Once that information was taken, the hacker sent an email to numerous members of the Penn community. It had the subject line “We got hacked (Action Required),” and it called the school “a dogshit elitist institution full of woke retards.” It went on to claim that the school is “completely unmeritocratic” and that “we hire and admit morons because we love legacies, donors, and unqualified affirmative action admits.”
Sounds political! But the hacker contacted the site Bleeping Computer and said that the real goal was Penn’s “vast, wonderfully wealthy donor database” and that, “while we’re not really politically motivated, we have no love for these nepobaby-serving institutions.” (Among the donors? Elon Musk, who has endowed the Elon Musk Public Lecture at Penn.)

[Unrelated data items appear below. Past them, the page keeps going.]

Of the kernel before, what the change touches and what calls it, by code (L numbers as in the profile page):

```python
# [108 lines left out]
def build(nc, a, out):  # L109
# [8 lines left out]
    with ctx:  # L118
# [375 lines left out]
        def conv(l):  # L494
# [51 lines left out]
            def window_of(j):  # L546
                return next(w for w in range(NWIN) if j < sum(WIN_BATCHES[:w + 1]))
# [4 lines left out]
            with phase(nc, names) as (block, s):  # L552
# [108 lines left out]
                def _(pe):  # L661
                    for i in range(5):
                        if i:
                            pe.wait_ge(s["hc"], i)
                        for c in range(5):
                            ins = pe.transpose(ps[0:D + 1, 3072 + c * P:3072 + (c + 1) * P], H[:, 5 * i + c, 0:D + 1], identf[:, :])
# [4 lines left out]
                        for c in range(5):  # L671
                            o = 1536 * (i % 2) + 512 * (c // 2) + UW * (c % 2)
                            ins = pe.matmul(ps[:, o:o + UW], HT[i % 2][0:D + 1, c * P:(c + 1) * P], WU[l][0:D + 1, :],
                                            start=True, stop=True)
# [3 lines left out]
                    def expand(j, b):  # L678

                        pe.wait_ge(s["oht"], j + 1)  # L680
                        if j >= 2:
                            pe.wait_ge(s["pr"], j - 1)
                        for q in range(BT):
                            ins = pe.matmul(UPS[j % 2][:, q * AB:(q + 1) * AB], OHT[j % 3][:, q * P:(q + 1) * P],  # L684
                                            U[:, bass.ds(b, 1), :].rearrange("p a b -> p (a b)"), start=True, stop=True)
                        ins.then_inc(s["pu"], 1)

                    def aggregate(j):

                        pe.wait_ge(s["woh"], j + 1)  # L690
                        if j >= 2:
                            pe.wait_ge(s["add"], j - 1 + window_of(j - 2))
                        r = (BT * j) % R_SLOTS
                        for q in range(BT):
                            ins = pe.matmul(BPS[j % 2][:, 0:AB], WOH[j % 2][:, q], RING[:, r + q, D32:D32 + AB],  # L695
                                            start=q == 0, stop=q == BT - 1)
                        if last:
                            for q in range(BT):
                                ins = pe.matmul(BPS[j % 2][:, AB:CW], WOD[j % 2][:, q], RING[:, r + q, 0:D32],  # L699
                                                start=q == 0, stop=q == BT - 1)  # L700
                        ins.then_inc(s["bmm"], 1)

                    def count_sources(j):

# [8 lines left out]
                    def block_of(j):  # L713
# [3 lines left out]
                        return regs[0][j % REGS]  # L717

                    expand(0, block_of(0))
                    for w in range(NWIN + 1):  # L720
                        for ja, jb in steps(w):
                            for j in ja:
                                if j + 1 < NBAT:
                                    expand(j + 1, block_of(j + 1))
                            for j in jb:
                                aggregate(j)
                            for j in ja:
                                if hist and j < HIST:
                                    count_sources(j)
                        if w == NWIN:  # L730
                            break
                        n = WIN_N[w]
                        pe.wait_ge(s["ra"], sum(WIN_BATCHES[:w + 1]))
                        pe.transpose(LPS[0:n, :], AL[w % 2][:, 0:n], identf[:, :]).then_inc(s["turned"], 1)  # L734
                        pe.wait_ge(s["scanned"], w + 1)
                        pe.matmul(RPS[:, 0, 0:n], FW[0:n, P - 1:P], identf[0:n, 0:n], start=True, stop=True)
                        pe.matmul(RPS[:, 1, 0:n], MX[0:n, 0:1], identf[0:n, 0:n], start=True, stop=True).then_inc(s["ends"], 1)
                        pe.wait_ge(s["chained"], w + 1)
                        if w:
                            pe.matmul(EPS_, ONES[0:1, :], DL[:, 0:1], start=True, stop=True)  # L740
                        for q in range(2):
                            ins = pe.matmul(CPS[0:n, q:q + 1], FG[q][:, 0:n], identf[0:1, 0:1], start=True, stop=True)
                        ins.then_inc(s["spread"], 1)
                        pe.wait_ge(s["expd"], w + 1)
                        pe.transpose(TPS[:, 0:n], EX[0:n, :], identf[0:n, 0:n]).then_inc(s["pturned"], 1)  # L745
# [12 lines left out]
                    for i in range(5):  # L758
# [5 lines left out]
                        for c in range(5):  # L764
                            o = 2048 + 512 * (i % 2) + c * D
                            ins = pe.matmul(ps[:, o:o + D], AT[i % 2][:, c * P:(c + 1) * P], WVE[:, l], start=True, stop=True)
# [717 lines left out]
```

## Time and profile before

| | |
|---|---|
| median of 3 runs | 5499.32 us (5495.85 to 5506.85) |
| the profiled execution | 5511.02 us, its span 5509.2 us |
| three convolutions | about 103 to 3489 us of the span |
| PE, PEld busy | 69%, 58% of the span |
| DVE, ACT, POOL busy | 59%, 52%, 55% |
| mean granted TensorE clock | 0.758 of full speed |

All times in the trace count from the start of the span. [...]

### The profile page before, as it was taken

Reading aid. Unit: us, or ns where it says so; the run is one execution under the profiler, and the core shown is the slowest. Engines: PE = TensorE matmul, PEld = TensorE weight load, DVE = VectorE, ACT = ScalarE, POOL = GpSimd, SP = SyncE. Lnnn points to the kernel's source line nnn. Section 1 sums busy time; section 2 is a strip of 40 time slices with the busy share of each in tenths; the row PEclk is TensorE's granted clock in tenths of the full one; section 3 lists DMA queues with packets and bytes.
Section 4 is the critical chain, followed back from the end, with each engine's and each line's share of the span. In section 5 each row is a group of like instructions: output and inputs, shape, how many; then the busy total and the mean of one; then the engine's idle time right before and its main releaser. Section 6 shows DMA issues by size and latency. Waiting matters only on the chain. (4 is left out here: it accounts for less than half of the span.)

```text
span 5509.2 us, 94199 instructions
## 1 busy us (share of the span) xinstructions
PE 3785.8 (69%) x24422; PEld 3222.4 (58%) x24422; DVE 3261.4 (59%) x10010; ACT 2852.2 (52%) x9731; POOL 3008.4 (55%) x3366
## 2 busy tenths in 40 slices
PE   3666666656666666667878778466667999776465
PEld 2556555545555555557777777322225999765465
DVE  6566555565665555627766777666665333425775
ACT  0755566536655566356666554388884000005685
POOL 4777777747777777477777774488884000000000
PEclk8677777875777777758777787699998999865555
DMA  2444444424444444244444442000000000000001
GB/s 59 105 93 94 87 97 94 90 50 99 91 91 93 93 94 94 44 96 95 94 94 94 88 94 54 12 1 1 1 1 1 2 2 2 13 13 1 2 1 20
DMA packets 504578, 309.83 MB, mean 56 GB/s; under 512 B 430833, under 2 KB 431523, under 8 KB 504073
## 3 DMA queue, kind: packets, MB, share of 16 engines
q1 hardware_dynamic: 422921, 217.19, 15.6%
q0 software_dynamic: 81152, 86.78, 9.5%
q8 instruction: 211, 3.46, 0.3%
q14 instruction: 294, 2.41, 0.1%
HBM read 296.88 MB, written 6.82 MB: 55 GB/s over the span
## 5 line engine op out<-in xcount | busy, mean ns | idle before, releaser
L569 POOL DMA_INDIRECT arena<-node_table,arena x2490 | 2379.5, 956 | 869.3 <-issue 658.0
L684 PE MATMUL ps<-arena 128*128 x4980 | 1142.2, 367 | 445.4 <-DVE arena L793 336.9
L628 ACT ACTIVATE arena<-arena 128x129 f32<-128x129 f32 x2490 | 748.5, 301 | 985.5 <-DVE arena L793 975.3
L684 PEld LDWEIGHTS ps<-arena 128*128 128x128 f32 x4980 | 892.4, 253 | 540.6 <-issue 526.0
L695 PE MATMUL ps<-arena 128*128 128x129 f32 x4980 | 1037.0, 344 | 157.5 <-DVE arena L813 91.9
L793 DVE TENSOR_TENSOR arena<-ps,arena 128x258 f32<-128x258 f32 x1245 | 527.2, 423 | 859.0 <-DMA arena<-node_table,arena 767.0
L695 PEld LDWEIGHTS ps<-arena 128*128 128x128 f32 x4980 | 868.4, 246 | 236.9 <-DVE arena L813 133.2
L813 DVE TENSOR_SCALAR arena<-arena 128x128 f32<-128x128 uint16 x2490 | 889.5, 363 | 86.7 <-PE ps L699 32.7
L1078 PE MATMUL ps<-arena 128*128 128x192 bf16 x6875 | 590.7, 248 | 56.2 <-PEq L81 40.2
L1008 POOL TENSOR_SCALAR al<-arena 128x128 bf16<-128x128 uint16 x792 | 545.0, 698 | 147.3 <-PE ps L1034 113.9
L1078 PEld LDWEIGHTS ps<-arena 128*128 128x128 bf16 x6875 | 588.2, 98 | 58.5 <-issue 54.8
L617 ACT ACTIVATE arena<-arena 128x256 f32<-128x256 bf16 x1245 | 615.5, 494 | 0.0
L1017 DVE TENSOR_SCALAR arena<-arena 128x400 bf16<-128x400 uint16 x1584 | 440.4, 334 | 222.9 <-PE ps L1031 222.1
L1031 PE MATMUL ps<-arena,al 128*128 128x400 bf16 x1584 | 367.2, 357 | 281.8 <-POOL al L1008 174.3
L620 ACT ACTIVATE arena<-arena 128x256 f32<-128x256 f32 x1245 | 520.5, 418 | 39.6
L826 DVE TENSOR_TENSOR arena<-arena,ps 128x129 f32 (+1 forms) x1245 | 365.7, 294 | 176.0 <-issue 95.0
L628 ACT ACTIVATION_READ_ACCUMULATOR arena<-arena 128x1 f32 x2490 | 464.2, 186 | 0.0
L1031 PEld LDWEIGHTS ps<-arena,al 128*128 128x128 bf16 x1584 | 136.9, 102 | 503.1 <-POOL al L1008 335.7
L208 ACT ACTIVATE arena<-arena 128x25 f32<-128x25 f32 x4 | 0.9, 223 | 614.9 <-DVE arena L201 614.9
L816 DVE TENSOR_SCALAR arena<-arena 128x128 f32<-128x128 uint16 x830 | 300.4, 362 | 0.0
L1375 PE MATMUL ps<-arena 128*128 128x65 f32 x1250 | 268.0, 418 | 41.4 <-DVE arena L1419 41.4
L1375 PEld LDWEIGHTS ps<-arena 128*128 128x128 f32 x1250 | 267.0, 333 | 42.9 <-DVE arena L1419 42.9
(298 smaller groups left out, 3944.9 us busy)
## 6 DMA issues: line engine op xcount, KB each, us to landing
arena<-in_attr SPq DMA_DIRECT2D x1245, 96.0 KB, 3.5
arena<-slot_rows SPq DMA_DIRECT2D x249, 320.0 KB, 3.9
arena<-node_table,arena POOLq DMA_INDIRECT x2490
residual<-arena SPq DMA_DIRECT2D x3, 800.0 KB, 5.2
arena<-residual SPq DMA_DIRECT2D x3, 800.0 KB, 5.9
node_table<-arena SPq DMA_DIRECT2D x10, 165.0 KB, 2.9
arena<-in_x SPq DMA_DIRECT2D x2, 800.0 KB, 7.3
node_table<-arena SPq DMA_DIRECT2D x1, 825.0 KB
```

That “denial” of political motivations also sounds pretty political, and there’s precedent for such actions against educational institutions. Columbia University, for instance, was hacked this summer by a “highly sophisticated ‘hacktivist’ who had gained access to private student records in an attempt to further a political agenda,” according to the Associated Press.

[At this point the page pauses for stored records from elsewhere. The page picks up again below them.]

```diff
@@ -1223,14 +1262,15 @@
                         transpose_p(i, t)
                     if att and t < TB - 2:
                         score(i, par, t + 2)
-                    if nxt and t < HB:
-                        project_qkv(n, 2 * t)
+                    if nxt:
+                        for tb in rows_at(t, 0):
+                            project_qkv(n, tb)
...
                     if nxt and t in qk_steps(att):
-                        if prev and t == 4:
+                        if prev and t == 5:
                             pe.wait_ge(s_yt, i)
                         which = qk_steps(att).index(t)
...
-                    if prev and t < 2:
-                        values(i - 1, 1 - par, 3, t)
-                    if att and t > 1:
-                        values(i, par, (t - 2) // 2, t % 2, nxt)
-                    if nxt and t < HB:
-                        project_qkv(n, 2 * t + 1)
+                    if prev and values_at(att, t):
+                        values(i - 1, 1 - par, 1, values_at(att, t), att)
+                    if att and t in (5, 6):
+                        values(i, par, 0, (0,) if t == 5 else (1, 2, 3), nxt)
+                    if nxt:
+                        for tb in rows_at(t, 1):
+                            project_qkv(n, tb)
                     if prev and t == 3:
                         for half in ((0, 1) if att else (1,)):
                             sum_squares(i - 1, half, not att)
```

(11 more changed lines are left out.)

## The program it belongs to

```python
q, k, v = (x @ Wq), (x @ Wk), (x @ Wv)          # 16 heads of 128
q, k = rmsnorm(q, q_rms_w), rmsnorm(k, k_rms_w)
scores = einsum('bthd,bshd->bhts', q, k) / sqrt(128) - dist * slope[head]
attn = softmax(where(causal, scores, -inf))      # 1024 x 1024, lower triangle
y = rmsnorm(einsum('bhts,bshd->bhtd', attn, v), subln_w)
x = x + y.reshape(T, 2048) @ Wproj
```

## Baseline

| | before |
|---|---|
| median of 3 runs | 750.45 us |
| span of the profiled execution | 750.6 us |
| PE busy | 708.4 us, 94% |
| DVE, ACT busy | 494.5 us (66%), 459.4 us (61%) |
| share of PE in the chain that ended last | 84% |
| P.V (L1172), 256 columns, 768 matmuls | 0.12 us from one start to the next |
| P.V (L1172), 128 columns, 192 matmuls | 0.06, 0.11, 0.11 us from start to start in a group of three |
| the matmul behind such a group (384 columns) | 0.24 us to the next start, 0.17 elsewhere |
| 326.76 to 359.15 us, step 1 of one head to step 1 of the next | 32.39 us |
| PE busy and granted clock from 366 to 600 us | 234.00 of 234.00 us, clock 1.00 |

It’s always hard to know how much of this “hactivist” activity is truly motivated private actors, however, as opposed to nation-states disguising their own attempts to steal data and to create political disruption.
In response, Penn has called in the FBI and the private company CrowdStrike, while a Penn alumnus has already sued the school for negligence. Penn workers can look forward to “additional mandatory trainings” to prevent similar breaches in the future.